Under the guise of code enforcement, the San Diego City Attorney compiled a list of every dispensary in the city, sued them for operating out of zone and actively and openly collaborated with the US Attorney regarding the locations and status of dispensaries in San Diego, facilitating any federal enforcement that did occur.
Their attacks have worked. By our estimates, more than 90 percent of dispensaries have been closed, and the few that remain operate in constant fear of reprisal.
What appears to be missed by our heads of law enforcement is that by closing dispensaries in San Diego, they are forcing patients on to the black market. Our patients would prefer to receive their medicine in a licensed, regulated environment—not some substance of unknown quality and origin from a street dealer on the corner. By closing dispensaries, it is the drug dealers and their cartel backers that benefit.
There is little we can do about federal disregard for state law and patients’ rights.
However, we can eliminate their support from city officials, by putting in place clear regulation—allowing well-regulated compassionate use dispensaries in appropriate zones in supportive neighborhoods in San Diego County.
A citizen’s ballot initiative, such as those being considered in Del Mar, Solana Beach, Lemon Grove and Imperial Beach, would change the municipal zoning codes in these cities to include medical marijuana dispensaries. With proper inclusion of dispensaries in the municipal code, local officials would have no authority to close dispensaries acting in full compliance with California state law and would have no authority to assist the federal government with enforcement actions against collectives operating in compliance with the municipal laws they are responsible for upholding.
Our opponents claim that the will of the voters is immaterial, that the only thing that matters is federal law. But what about state law, the will of San Diego voters and the needs of San Diego patients? What about the Compassionate Use Act, which was approved by the majority of San Diego voters more than fifteen years ago, and every poll/survey and referendum conducted in San Diego ever since, re-affirming the voters’ support of legal, regulated, access to marijuana medicine? How long must California patients suffer at the whim of unelected Washington bureaucrats whose capricious laws fly in the face of the will of the people?
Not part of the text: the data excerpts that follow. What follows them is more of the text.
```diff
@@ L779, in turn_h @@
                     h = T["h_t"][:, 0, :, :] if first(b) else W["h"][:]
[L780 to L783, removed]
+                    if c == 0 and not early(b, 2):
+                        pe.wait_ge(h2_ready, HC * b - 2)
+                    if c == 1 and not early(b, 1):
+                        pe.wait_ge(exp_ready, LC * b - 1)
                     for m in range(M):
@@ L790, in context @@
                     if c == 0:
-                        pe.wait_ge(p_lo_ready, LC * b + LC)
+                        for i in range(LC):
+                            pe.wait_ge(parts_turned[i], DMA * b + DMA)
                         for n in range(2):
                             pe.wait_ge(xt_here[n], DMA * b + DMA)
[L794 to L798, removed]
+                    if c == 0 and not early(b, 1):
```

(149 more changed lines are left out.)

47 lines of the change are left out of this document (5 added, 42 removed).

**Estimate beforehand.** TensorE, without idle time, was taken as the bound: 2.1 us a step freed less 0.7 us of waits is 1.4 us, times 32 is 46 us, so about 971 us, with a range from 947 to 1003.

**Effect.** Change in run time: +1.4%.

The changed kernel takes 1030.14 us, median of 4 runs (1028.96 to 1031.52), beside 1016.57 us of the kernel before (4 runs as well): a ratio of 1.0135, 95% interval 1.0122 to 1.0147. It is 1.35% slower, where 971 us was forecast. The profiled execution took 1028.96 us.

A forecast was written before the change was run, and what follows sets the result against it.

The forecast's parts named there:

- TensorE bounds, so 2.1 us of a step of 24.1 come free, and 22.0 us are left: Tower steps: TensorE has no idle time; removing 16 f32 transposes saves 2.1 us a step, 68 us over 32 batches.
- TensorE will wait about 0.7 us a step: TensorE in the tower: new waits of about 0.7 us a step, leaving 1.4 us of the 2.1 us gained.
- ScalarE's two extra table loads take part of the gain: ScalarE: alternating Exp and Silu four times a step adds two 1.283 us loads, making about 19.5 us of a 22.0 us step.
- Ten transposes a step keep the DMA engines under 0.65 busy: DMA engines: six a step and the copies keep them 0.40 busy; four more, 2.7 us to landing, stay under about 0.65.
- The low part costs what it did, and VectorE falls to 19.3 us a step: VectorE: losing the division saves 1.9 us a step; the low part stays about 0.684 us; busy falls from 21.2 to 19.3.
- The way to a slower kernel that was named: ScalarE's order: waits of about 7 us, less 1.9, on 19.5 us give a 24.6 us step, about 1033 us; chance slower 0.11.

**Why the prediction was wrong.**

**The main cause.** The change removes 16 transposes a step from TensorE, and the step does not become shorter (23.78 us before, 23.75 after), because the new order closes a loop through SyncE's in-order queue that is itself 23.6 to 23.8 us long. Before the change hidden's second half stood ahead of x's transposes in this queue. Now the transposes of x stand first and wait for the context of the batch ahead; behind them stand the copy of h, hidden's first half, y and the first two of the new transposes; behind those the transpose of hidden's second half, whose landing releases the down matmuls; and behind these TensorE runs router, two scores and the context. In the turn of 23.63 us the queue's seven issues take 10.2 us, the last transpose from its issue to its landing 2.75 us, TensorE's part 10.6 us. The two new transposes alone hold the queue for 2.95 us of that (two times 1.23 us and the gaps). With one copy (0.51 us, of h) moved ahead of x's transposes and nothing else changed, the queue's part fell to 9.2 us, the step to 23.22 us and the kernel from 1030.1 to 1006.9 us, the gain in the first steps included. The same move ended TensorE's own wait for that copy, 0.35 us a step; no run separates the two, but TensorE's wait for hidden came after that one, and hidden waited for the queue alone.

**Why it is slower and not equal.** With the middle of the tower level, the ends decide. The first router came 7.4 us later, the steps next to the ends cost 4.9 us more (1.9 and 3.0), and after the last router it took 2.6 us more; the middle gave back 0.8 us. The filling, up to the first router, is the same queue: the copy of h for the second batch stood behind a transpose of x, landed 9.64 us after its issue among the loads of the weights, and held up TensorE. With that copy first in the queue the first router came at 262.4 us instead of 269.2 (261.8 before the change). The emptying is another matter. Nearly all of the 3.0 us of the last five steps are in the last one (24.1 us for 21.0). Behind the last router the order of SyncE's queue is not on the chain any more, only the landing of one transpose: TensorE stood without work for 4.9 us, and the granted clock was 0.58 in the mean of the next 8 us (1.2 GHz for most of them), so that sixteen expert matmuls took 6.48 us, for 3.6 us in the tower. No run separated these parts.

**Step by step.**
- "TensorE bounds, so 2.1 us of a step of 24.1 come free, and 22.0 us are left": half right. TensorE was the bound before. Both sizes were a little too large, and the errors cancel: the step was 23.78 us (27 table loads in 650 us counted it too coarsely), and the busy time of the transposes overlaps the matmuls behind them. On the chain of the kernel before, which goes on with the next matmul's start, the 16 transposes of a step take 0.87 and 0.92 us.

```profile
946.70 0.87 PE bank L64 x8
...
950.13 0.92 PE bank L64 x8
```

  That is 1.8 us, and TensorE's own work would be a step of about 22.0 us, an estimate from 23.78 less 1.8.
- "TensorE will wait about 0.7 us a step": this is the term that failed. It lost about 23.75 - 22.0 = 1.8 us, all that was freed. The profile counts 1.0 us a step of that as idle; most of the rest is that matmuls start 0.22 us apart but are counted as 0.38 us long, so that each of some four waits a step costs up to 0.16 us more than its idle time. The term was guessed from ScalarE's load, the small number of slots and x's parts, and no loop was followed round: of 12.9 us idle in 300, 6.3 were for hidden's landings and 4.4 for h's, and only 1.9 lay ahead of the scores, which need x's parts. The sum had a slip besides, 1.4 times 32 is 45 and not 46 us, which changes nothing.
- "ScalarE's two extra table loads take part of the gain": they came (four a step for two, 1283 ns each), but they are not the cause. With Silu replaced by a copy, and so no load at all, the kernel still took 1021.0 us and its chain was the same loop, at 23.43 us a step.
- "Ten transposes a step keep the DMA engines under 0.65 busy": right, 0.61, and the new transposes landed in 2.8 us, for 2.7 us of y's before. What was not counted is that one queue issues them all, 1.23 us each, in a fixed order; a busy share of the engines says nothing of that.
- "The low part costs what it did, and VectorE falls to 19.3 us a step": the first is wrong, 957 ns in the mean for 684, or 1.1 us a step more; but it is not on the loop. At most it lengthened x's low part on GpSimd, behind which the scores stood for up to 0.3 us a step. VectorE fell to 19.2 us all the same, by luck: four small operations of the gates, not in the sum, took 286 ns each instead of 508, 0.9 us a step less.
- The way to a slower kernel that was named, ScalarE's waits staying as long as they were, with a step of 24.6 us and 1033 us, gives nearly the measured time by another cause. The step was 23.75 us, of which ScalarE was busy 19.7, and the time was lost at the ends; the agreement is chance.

This November is a chance for voters in Del Mar, Solana Beach, Lemon Grove and Imperial Beach to make a stand against federal intrusion, the black market and for the patients of their community. We have full confidence that the rational, compassionate voters in these municipalities will once again show the proponents of prohibition that they support the rights of medical marijuana patients to obtain affordable, natural, quality, scientifically-proven medicine in their communities in fully regulated and legal compassionate use dispensaries by voting “Yes” to allow and regulate medical marijuana access in these communities.